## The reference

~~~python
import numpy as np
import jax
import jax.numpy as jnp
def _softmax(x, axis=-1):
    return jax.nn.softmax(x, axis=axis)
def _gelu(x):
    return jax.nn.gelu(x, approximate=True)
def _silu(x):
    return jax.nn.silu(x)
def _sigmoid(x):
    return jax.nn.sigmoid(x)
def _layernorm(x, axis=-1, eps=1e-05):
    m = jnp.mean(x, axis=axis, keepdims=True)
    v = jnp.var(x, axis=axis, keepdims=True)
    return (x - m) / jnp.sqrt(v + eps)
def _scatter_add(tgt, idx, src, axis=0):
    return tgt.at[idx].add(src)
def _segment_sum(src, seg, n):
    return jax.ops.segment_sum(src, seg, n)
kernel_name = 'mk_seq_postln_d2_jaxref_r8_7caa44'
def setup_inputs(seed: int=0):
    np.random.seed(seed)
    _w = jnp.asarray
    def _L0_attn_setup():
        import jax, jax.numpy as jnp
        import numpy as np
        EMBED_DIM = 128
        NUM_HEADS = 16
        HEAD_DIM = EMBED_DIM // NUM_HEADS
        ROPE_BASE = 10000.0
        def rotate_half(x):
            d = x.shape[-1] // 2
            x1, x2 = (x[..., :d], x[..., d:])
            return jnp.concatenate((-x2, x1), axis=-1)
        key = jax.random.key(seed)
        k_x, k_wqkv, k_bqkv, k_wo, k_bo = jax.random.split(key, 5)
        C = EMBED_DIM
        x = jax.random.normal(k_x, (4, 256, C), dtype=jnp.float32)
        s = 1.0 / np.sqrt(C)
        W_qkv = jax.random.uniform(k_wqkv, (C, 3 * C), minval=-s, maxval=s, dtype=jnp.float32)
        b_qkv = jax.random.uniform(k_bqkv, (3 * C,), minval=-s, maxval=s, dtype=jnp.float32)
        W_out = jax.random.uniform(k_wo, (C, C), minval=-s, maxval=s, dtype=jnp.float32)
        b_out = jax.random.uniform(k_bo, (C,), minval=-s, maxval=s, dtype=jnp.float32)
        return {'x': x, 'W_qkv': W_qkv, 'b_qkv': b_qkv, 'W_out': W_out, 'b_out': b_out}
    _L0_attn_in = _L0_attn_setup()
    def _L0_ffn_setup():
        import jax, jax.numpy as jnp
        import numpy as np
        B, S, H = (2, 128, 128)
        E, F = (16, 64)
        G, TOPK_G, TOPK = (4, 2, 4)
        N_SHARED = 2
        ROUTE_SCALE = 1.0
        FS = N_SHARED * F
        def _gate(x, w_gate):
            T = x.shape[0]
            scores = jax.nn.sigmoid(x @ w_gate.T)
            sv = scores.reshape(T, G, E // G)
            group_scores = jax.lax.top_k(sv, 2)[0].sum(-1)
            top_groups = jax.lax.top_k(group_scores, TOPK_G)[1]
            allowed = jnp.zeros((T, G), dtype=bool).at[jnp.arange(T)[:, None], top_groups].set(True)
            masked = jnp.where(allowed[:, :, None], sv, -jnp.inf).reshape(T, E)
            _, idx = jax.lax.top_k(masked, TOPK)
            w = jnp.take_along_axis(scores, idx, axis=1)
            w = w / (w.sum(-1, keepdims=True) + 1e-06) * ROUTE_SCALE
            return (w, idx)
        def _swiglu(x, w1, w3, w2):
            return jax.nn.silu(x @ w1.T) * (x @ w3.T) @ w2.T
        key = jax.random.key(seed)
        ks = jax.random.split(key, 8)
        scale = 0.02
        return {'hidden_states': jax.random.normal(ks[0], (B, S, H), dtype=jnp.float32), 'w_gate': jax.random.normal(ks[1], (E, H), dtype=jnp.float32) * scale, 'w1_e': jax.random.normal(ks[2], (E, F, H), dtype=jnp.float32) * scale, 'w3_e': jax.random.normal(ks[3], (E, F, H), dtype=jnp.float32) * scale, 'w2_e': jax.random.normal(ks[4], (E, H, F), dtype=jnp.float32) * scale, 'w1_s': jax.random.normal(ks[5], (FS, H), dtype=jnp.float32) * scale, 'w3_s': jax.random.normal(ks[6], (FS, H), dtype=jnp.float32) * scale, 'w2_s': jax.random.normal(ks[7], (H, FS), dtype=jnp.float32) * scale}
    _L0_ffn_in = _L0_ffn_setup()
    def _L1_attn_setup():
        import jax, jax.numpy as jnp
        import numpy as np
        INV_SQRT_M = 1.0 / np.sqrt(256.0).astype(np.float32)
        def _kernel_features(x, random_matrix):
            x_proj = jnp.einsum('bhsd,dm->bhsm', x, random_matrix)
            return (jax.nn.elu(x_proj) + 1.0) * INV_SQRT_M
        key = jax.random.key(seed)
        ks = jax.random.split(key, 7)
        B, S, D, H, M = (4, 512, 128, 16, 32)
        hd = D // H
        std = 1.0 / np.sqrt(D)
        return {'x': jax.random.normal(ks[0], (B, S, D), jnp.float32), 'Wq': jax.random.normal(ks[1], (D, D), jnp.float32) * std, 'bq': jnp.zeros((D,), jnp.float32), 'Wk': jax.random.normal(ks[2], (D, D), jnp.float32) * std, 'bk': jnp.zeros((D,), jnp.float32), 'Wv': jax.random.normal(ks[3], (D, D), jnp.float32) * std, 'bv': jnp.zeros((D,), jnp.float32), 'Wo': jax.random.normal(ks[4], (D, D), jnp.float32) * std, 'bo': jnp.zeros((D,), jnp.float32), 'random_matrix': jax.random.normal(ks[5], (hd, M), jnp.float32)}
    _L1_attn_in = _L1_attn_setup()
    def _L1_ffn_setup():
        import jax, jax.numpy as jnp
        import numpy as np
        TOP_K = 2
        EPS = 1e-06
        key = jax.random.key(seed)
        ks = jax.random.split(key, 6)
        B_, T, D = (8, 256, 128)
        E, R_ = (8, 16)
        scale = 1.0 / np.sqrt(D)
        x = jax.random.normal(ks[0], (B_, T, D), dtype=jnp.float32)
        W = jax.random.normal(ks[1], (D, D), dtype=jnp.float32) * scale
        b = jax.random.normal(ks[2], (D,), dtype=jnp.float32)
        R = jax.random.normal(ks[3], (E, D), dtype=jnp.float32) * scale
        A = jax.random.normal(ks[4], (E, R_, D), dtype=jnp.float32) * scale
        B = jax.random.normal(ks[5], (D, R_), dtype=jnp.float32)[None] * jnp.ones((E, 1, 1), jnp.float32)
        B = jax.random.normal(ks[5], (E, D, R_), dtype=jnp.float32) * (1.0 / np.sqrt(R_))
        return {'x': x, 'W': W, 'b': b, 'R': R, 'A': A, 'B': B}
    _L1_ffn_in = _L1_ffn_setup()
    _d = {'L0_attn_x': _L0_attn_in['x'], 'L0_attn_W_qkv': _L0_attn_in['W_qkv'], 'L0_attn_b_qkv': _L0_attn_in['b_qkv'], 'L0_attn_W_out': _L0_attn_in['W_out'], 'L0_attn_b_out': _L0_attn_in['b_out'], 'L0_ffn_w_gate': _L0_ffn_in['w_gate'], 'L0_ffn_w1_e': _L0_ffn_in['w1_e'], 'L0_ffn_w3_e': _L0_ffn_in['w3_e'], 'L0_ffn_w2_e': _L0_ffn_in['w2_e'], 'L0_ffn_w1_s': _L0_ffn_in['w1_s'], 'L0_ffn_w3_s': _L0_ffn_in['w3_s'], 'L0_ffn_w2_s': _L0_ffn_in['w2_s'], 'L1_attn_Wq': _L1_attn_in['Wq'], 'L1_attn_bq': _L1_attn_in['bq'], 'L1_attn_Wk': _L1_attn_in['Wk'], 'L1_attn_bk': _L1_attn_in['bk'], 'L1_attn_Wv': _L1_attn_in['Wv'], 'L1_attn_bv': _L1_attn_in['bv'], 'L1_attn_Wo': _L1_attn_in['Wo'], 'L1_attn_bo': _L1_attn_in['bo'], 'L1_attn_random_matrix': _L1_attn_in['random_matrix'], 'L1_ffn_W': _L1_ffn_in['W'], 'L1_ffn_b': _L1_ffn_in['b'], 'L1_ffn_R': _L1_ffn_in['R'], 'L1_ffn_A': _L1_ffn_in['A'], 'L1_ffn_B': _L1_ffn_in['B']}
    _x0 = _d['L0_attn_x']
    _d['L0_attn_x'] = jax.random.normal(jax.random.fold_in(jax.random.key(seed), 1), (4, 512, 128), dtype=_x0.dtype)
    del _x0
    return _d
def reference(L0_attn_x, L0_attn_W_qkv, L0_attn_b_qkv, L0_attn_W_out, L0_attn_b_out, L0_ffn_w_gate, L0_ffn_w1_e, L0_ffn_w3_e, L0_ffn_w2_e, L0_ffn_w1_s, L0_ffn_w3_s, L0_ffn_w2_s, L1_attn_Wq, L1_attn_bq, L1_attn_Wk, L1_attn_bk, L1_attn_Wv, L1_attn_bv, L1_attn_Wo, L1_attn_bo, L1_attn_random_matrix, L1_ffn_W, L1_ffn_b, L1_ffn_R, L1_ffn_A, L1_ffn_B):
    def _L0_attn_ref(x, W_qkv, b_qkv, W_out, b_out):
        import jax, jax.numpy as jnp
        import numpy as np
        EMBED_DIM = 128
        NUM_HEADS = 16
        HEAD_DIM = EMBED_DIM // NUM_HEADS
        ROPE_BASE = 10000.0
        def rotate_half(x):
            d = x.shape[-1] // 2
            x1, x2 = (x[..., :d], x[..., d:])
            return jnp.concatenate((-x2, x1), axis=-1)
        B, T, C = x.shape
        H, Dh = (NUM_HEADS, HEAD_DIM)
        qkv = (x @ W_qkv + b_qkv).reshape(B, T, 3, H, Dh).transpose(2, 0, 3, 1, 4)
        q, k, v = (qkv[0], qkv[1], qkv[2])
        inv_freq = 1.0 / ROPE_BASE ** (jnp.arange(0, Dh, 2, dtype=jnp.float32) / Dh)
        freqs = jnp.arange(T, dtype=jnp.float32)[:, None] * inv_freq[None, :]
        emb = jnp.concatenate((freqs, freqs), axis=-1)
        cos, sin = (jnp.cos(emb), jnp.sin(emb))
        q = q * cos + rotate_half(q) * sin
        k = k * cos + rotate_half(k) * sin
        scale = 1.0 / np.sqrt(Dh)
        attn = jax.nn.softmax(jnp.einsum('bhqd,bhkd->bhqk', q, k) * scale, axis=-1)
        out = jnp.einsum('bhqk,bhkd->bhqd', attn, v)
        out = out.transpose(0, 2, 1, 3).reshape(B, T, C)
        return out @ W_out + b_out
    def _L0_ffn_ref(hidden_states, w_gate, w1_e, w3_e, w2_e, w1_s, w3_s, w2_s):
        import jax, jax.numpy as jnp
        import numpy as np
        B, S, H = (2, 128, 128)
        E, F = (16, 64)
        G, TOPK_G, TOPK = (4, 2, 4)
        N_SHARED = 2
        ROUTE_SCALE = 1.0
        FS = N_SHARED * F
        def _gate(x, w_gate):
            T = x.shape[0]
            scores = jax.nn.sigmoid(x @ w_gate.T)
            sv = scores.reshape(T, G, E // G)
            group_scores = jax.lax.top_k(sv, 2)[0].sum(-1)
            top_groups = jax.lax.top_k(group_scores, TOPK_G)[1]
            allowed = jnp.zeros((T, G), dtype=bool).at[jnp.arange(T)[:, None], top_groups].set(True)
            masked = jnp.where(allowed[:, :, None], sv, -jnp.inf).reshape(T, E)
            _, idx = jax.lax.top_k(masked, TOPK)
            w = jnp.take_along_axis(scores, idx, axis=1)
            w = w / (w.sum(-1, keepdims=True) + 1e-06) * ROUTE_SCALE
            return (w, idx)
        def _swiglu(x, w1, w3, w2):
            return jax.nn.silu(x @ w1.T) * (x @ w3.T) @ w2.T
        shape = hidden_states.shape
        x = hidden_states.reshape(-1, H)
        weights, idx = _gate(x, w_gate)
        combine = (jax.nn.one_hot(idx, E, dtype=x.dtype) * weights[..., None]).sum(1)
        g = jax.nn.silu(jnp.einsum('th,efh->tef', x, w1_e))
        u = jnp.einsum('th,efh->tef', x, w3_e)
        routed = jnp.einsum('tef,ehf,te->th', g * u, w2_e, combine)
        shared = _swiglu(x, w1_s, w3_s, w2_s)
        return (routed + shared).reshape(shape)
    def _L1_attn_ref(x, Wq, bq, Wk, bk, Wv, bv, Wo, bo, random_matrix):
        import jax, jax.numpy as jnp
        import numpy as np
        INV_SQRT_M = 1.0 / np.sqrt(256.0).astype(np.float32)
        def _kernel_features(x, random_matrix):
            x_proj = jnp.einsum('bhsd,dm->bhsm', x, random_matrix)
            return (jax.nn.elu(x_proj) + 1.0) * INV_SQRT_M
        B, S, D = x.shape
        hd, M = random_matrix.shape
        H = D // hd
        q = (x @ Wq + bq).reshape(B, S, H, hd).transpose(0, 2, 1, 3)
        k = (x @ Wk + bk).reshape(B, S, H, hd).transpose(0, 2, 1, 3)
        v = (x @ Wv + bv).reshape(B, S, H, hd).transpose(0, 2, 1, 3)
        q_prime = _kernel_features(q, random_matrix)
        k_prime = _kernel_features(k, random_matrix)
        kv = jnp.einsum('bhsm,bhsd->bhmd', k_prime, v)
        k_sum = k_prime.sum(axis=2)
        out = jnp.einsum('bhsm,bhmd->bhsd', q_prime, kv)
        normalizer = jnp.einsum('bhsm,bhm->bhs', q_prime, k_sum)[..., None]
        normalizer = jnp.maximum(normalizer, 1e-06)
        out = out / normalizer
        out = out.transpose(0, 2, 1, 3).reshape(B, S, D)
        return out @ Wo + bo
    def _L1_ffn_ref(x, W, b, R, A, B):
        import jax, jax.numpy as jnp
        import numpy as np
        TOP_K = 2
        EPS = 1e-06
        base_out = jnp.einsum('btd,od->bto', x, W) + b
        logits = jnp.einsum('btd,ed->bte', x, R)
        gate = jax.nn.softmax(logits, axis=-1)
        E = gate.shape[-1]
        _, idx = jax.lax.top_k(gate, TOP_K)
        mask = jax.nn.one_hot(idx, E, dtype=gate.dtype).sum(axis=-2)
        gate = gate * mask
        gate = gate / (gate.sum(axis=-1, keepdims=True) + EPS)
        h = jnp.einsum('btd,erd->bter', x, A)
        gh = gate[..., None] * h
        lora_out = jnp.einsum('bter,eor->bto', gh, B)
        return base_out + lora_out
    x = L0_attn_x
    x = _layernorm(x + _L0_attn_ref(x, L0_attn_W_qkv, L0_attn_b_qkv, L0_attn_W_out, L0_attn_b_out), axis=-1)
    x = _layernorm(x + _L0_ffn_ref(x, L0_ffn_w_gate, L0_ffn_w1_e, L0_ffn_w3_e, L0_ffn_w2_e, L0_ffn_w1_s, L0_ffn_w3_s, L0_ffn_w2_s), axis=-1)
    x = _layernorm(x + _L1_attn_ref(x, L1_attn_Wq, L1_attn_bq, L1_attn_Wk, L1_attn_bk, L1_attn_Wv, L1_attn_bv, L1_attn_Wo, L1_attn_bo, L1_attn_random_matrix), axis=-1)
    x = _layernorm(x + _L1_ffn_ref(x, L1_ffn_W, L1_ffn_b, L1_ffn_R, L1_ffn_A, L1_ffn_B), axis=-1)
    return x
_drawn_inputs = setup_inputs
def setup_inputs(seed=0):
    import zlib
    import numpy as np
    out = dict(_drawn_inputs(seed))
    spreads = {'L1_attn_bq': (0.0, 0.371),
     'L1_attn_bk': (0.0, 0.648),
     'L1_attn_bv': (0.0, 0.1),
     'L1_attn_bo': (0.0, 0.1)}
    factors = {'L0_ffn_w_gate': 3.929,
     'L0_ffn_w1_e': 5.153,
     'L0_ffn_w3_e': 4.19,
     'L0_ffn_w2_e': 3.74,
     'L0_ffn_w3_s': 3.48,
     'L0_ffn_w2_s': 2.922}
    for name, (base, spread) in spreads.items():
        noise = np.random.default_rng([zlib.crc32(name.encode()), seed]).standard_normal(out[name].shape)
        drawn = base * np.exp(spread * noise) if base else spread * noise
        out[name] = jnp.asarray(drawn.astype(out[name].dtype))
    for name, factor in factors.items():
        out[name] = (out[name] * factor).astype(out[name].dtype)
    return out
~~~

——————————

## Brief
Which lines of the listing above hold the word "reference"? Copy each of them.

## Solved exercise
## The reference
def reference(L0_attn_x, L0_attn_W_qkv, L0_attn_b_qkv, L0_attn_W_out, L0_attn_b_out, L0_ffn_w_gate, L0_ffn_w1_e, L0_ffn_w3_e, L0_ffn_w2_e, L0_ffn_w1_s, L0_ffn_w3_s, L0_ffn_w2_s, L1_attn_Wq, L1_attn_bq, L1_attn_Wk, L1_attn_bk, L1_attn_Wv, L1_attn_bv, L1_attn_Wo, L1_attn_bo, L1_attn_random_matrix, L1_ffn_W, L1_ffn_b, L1_ffn_R, L1_ffn_A, L1_ffn_B):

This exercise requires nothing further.